(DATA IN THIS EXERCISE)
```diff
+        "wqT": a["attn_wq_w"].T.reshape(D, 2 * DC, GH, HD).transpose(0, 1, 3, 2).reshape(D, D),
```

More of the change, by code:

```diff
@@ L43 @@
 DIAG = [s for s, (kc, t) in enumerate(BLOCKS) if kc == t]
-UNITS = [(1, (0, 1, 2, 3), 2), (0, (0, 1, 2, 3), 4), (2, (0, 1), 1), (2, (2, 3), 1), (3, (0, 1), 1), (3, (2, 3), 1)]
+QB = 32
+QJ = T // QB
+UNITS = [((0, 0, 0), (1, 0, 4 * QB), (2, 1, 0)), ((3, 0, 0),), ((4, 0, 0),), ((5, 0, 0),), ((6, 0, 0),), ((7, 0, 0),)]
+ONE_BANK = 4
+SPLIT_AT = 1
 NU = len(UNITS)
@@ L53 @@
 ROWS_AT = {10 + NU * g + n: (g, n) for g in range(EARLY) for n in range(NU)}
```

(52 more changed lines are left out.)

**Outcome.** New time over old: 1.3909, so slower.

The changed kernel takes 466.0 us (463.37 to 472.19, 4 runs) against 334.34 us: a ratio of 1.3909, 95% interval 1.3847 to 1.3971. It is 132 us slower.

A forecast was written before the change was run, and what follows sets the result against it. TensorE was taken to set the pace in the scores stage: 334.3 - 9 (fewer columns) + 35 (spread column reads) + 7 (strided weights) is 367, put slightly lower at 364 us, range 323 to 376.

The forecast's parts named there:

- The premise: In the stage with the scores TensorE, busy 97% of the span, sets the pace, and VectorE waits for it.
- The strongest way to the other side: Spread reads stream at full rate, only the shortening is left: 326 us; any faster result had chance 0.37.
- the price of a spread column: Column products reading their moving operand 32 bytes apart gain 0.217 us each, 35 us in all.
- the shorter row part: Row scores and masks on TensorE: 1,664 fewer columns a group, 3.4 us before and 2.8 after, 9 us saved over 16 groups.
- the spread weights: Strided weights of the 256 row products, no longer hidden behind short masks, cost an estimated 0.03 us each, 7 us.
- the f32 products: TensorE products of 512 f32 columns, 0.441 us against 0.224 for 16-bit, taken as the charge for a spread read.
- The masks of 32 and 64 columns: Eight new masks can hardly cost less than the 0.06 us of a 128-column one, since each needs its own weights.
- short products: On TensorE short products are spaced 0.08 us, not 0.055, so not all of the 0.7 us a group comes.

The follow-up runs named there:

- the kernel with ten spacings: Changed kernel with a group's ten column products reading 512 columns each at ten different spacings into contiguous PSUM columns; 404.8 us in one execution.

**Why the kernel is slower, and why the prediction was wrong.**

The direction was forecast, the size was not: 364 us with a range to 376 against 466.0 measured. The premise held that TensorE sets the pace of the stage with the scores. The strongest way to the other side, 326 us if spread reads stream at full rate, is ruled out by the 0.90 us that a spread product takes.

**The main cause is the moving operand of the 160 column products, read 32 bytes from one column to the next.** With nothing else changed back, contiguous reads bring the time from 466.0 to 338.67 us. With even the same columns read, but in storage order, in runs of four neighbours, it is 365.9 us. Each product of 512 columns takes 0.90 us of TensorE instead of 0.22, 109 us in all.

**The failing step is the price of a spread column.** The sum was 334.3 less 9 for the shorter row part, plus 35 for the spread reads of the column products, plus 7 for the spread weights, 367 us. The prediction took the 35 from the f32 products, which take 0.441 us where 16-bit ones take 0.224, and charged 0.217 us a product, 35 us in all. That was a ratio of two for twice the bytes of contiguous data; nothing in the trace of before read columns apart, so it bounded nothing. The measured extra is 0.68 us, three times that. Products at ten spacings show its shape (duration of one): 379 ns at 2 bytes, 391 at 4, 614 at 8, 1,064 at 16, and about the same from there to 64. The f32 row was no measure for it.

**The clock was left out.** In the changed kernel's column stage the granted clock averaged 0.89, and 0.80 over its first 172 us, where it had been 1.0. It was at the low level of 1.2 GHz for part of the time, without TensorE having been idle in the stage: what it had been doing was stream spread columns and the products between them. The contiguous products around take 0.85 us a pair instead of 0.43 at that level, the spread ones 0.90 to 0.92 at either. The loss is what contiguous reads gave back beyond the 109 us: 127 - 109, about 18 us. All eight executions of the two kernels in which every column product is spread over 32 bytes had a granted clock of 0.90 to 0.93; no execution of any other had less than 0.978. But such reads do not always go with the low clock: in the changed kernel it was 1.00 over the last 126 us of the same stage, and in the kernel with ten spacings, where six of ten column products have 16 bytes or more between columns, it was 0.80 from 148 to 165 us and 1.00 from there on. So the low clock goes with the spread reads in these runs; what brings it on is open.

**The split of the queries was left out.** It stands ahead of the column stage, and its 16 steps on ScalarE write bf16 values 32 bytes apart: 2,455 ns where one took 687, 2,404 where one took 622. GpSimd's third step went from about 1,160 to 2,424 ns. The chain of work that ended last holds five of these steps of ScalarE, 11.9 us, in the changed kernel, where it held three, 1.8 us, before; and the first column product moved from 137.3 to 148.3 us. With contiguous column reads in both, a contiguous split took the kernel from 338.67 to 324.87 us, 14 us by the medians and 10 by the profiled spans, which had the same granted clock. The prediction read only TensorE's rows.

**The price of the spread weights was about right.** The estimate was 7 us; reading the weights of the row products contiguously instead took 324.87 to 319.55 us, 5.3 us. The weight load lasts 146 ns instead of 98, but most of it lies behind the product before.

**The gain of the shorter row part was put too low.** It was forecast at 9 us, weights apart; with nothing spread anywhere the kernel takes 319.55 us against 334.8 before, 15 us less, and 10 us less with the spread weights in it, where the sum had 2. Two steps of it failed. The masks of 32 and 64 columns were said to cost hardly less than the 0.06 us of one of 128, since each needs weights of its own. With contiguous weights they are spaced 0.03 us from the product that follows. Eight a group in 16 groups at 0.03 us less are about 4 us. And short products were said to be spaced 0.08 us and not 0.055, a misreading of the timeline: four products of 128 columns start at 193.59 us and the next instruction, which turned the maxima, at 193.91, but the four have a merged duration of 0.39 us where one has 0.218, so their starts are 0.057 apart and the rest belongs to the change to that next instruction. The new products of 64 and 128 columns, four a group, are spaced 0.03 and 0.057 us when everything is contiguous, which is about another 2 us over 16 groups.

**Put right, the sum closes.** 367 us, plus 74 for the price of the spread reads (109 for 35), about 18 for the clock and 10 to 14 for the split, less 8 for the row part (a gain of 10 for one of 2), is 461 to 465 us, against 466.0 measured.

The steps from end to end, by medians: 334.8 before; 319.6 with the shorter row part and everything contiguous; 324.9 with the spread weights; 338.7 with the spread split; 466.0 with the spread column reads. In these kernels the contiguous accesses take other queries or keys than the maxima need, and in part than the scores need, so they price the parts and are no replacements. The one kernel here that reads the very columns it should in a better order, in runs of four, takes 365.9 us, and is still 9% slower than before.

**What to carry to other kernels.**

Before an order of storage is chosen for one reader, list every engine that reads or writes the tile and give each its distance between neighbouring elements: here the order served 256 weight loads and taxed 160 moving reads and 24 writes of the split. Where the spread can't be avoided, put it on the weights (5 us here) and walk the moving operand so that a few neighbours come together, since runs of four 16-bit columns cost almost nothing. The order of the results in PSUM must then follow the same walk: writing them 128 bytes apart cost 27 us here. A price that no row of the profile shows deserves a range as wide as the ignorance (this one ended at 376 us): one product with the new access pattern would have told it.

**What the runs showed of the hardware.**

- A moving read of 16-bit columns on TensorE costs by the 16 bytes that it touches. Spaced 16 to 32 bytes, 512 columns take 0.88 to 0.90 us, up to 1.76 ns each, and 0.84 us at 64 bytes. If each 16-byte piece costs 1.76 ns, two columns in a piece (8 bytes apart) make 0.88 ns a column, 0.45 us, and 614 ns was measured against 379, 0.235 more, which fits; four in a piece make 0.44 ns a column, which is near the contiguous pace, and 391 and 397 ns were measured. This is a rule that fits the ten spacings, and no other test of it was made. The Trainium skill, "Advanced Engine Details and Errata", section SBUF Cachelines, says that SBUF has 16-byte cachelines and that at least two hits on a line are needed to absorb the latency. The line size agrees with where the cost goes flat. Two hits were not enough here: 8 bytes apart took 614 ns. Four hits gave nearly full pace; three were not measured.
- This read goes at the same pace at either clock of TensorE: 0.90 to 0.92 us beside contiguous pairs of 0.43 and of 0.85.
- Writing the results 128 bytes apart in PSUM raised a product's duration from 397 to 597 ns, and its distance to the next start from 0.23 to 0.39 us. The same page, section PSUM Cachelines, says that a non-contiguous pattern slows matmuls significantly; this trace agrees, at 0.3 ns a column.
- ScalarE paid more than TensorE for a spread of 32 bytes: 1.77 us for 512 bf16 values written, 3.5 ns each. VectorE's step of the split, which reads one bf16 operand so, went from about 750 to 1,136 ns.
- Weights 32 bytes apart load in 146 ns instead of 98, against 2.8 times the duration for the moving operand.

(WORK ORDER) Of the lines above, retype only those from the line containing "us over 16 groups." through the line containing "to other kernels.**", including both, exactly.

(RESPONSE FOR THIS EXERCISE)
**The gain of the shorter row part was put too low.** It was forecast at 9 us, weights apart; with nothing spread anywhere the kernel takes 319.55 us against 334.8 before, 15 us less, and 10 us less with the spread weights in it, where the sum had 2. Two steps of it failed. The masks of 32 and 64 columns were said to cost hardly less than the 0.06 us of one of 128, since each needs weights of its own. With contiguous weights they are spaced 0.03 us from the product that follows. Eight a group in 16 groups at 0.03 us less are about 4 us. And short products were said to be spaced 0.08 us and not 0.055, a misreading of the timeline: four products of 128 columns start at 193.59 us and the next instruction, which turned the maxima, at 193.91, but the four have a merged duration of 0.39 us where one has 0.218, so their starts are 0.057 apart and the rest belongs to the change to that next instruction. The new products of 64 and 128 columns, four a group, are spaced 0.03 and 0.057 us when everything is contiguous, which is about another 2 us over 16 groups.

**Put right, the sum closes.** 367 us, plus 74 for the price of the spread reads (109 for 35), about 18 for the clock and 10 to 14 for the split, less 8 for the row part (a gain of 10 for one of 2), is 461 to 465 us, against 466.0 measured.

The steps from end to end, by medians: 334.8 before; 319.6 with the shorter row part and everything contiguous; 324.9 with the spread weights; 338.7 with the spread split; 466.0 with the spread column reads. In these kernels the contiguous accesses take other queries or keys than the maxima need, and in part than the scores need, so they price the parts and are no replacements. The one kernel here that reads the very columns it should in a better order, in runs of four, takes 365.9 us, and is still 9% slower than before.

**What to carry to other kernels.**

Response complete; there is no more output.